Today I am here to ask you to build our foundation in Cooperstown. A foundation of kindness with curiosity.

The curiosity to see that not all Asians are the same, just like every body else.

The curiosity to correctly pronounce Asian names and to embrace the difference with kindness, curiosity and humility. It does not have to be perfect. Just try and it will make a difference to your Asian friends and people you meet. And even ask people – how do you pronounce your name? In medicine, we call this cultural humility.

And in this process, discover that we are different and unique.

And in this process, discover that everyone wants to be happy.
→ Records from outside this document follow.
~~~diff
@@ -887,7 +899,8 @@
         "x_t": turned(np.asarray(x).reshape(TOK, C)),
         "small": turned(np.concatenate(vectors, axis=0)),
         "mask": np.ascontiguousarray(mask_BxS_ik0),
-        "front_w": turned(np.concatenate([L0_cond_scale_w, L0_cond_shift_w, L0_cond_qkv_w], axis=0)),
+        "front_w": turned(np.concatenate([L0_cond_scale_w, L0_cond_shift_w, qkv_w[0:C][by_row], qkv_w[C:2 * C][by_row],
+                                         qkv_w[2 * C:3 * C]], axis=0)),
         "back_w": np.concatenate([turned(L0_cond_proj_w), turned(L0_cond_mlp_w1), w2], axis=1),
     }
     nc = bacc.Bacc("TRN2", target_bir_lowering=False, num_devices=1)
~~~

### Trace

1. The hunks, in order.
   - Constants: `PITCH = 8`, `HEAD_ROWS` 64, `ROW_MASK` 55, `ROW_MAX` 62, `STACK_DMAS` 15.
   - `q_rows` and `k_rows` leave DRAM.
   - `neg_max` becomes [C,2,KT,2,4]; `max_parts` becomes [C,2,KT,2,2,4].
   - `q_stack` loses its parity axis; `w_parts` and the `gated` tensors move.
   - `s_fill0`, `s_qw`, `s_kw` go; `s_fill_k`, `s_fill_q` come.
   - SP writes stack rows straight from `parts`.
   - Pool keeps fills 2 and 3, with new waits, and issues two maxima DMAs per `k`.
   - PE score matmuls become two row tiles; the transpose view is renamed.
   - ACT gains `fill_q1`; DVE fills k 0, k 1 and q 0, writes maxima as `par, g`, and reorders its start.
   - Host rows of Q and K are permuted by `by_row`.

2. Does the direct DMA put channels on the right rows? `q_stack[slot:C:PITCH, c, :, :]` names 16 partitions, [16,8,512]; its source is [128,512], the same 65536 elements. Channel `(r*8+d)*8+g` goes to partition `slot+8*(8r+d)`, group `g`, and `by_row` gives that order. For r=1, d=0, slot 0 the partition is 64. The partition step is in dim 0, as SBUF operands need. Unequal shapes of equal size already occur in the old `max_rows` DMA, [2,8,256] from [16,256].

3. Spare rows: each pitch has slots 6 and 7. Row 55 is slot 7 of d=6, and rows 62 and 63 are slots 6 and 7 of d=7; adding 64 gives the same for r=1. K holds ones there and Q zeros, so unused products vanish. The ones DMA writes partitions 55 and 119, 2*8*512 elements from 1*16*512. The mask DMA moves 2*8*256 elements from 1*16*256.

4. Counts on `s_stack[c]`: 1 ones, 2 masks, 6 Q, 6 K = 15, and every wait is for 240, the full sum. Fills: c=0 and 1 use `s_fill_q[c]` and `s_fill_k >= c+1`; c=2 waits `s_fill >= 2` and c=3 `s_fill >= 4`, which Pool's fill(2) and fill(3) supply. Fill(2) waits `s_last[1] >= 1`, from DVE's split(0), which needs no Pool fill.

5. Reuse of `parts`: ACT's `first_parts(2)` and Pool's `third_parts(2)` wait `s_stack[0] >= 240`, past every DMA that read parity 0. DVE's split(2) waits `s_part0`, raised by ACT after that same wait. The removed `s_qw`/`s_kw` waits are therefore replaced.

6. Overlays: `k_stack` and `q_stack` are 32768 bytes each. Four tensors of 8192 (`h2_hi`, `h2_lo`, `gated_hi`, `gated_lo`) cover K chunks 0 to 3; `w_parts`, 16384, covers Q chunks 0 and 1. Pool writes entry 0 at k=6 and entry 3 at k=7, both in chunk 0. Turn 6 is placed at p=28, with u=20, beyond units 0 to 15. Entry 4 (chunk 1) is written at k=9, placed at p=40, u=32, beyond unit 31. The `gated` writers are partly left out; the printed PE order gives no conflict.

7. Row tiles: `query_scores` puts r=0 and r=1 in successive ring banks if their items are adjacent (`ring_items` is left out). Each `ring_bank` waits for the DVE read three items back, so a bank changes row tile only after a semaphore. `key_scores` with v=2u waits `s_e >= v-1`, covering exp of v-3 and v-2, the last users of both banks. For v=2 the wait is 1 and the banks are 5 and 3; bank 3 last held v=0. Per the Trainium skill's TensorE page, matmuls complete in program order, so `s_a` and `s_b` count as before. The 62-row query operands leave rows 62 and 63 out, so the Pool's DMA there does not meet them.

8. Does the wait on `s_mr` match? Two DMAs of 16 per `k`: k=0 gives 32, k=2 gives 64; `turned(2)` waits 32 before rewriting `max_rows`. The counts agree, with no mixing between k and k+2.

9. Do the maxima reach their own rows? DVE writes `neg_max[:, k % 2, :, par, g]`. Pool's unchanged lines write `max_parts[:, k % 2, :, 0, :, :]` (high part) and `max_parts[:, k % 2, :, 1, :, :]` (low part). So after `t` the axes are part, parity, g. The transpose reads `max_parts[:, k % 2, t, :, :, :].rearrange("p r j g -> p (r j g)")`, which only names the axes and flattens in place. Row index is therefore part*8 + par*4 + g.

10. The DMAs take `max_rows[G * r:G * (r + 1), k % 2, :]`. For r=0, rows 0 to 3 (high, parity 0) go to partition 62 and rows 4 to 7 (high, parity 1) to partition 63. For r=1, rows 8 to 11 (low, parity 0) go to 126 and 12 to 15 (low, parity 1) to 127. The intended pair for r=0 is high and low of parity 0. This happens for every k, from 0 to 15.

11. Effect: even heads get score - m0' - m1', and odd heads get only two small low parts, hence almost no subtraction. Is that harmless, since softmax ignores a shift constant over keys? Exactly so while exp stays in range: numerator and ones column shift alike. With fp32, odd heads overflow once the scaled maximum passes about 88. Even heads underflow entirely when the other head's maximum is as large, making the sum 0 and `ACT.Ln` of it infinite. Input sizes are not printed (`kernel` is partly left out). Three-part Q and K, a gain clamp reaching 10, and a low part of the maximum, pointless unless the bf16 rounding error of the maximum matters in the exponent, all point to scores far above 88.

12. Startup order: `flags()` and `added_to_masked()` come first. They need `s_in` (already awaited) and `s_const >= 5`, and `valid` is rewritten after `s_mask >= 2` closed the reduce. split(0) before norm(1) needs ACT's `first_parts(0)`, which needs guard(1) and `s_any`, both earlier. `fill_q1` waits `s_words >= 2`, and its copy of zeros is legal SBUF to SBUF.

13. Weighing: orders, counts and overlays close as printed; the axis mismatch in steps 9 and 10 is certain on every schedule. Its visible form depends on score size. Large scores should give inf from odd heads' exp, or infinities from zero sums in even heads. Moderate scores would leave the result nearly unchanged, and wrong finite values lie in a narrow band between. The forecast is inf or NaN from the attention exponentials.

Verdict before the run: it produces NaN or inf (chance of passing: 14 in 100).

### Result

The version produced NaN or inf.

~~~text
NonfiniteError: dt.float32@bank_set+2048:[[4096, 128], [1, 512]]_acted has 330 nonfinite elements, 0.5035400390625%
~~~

Everyone wants to feel safe and be somewhere that they belong.

Adding curiosity to kindness, we can discover and build bridges for mutual understanding.

The Korean word “jeong” is untranslatable but the closest definition is “an instantaneous deep connection.”

What can you do now? It all starts with education. Go to our own Cooperstown’s Fenimore Art Museum, there is an exhibit called Manzanar: The Wartime Photographs of Ansel Adams. There is an amazing exhibit about the concentration camps where Japanese American were placed in during WW II.

I invite you to critically examine your own perceptions and implicit bias towards others.

Consider taking some kind of ally training like “bystander intervention training.”

Again, I want to thank you for allowing our voices to be seen, heard and supported. Having you here today in the rain gives me hope for a better future.

As Mary Oliver wrote, “to pay attention, this is our endless and proper work.”